The river would then steal from the mountain, to its granite walls its water would run, taking rock greedily as it lay its bed with beautiful pebbles and stone. Seeing this, the wind would sweep upon the mountain, galling and gusting, it tore height from the peak of the mountain and dressed its hidden body with dust and snow.
The clouds would then cast down rain and reduce the mountain further, not able to see something so grand as to challenge them. So jealous of the mountain where these three, that they stole and lashed and struck, until only a single stone remained, one now weaker than the river’s tide and one lost to the land that created it.

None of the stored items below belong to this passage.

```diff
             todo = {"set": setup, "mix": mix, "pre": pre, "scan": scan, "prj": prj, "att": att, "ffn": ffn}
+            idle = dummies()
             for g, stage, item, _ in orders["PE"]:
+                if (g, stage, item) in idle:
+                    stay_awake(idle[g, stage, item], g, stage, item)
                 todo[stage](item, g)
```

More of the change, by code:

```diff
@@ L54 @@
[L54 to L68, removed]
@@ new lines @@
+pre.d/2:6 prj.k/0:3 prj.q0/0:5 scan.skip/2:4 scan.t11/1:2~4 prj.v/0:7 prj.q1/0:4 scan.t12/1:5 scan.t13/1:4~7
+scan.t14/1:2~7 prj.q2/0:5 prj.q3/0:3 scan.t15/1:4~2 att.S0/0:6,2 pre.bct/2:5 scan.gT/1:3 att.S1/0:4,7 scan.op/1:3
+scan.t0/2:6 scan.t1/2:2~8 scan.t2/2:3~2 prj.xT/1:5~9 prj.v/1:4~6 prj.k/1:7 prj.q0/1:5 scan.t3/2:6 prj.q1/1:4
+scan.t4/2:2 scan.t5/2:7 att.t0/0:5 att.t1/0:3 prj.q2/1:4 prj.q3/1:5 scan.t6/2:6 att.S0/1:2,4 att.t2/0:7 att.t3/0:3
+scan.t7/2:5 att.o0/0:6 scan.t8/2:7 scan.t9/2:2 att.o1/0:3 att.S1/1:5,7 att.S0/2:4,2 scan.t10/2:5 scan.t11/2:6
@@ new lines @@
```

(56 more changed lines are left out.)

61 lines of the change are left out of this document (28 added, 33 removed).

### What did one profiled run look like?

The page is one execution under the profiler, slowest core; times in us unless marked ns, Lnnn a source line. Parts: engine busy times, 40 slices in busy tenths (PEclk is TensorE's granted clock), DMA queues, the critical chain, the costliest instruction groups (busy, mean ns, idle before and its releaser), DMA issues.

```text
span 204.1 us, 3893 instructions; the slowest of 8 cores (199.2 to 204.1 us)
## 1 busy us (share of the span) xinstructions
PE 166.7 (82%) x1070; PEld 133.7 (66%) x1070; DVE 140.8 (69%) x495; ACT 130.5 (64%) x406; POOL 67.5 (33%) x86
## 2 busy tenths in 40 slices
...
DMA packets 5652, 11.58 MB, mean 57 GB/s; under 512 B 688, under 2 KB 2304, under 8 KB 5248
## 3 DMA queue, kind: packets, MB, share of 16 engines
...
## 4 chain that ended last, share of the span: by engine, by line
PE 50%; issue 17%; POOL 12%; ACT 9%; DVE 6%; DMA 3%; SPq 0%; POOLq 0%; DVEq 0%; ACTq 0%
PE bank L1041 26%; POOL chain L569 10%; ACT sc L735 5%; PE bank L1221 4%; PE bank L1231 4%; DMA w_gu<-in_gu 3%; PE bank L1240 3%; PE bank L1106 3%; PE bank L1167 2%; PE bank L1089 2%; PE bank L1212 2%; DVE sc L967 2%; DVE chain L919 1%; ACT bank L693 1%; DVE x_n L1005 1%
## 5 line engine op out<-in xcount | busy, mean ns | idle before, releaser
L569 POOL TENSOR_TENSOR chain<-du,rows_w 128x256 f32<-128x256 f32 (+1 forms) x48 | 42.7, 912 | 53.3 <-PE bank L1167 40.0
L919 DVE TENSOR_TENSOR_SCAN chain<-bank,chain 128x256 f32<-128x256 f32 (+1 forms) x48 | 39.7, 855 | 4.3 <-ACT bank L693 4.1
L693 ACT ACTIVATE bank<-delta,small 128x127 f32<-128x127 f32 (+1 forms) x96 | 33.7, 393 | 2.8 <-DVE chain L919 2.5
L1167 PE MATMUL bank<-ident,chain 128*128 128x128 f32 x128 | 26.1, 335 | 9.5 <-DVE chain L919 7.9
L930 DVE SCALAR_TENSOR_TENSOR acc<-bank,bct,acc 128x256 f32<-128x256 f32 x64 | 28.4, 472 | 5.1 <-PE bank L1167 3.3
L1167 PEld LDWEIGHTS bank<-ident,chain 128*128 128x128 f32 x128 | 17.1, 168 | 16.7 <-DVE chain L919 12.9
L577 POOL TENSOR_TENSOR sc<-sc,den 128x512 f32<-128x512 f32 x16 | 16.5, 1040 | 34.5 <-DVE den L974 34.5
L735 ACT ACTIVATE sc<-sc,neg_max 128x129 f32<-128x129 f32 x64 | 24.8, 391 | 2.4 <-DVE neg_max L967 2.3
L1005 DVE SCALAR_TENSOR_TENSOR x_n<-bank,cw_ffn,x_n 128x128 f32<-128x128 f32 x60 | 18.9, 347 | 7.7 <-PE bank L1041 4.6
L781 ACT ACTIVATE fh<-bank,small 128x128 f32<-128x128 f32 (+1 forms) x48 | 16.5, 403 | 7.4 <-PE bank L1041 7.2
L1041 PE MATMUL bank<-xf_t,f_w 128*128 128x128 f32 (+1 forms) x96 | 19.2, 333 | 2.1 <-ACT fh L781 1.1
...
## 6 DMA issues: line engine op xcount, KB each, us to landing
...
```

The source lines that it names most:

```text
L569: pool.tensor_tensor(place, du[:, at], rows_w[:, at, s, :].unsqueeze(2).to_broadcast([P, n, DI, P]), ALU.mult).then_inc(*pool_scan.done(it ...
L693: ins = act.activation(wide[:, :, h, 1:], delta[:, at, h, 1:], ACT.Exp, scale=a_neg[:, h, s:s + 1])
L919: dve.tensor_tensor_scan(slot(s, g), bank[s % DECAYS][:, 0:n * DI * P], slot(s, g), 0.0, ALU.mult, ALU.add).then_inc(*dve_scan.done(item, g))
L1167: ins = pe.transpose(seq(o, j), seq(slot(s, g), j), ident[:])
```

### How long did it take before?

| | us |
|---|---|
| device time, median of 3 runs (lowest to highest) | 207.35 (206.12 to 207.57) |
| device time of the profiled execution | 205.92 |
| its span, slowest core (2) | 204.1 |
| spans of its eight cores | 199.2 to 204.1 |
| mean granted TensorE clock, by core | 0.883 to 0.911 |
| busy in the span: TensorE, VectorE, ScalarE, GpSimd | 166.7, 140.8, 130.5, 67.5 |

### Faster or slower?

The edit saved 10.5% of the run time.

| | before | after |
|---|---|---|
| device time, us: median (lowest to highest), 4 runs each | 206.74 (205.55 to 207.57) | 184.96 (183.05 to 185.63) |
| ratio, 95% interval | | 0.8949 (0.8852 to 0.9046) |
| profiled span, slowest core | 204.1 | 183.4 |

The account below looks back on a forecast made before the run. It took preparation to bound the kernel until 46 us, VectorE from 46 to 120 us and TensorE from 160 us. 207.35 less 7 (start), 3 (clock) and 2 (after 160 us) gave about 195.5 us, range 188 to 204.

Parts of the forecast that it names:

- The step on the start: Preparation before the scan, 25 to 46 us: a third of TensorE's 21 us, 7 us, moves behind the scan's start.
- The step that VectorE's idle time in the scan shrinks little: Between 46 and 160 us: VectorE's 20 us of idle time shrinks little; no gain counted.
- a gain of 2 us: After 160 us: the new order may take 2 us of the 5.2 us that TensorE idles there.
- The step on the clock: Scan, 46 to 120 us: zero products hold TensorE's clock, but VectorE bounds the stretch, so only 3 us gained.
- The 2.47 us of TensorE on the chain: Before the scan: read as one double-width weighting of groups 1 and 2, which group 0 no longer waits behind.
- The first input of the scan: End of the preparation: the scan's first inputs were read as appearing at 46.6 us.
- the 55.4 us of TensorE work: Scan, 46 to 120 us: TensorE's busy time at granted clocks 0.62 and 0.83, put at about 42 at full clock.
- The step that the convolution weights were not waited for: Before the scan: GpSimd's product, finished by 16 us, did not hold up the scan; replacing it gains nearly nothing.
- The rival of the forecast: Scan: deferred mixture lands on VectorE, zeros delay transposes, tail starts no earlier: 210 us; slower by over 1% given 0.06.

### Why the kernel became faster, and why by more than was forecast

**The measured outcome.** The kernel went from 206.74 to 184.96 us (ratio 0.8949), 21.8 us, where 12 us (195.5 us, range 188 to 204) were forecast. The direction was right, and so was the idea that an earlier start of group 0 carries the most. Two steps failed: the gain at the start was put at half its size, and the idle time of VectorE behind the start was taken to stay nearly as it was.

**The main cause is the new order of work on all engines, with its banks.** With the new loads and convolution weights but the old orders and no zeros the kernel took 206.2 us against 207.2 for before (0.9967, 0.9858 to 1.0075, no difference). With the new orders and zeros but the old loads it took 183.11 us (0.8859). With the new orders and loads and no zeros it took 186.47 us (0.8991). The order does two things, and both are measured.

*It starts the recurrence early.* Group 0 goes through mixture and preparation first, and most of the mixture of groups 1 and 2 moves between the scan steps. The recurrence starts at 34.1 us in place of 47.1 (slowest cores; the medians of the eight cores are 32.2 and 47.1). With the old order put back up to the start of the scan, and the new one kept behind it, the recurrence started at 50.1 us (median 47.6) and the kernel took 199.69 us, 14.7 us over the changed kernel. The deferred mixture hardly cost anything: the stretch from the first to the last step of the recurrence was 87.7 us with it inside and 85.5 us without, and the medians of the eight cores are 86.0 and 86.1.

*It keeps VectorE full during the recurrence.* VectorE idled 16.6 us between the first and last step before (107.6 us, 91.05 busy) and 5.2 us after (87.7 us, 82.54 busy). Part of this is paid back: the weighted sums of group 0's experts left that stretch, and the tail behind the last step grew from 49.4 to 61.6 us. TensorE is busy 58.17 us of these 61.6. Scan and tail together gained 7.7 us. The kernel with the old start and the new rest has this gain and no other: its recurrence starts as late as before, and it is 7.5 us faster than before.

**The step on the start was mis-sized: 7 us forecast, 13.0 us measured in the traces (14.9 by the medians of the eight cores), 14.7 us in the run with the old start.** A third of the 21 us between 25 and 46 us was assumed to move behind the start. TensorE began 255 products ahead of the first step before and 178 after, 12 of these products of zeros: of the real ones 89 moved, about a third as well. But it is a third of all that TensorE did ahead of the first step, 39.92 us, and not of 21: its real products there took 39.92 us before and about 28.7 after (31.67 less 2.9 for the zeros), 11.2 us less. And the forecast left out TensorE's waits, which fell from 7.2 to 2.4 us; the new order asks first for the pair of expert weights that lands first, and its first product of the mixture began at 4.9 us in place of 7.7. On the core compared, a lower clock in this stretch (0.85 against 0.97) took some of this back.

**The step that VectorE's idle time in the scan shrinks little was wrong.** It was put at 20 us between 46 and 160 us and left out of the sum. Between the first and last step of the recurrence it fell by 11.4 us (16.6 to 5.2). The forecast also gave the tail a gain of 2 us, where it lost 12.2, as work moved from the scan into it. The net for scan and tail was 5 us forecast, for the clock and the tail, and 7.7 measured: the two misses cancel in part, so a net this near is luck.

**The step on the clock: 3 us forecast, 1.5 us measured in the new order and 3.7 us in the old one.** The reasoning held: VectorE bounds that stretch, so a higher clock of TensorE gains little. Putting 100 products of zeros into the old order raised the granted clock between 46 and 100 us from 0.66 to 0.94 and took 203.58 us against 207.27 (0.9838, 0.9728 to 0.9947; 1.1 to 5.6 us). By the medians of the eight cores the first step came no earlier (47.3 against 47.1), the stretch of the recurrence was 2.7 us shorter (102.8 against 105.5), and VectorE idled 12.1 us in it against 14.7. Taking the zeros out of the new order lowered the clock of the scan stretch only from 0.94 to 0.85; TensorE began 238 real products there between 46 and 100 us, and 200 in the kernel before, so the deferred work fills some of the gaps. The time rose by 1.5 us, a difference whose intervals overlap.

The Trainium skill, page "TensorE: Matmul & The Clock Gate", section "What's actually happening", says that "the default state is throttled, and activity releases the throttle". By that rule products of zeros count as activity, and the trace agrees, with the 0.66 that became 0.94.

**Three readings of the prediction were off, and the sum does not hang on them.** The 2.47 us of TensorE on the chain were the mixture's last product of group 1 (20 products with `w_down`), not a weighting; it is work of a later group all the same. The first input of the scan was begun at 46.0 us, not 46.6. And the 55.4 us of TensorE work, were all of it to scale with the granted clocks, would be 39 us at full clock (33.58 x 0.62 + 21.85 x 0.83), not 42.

The stone looked to the ocean and was amazed, this expanse of silent sea that did not age or crumble. It seemed that every life in this world contained some small ember of beauty that lived beyond its simple means, but the ocean would always shine the brightest; It’s waves grew stronger than the wind’s mighty gale, it’s depths became unreachable for the clouds above, unmoved by the river’s strongest flow, the ocean was simply impassive to these things. It existed so presently, so complete, but for some reason it too seemed alone.
A gentle wave meandered up the beach and reached out to the base of the stone. For a moment, the old mountain was no longer lonely.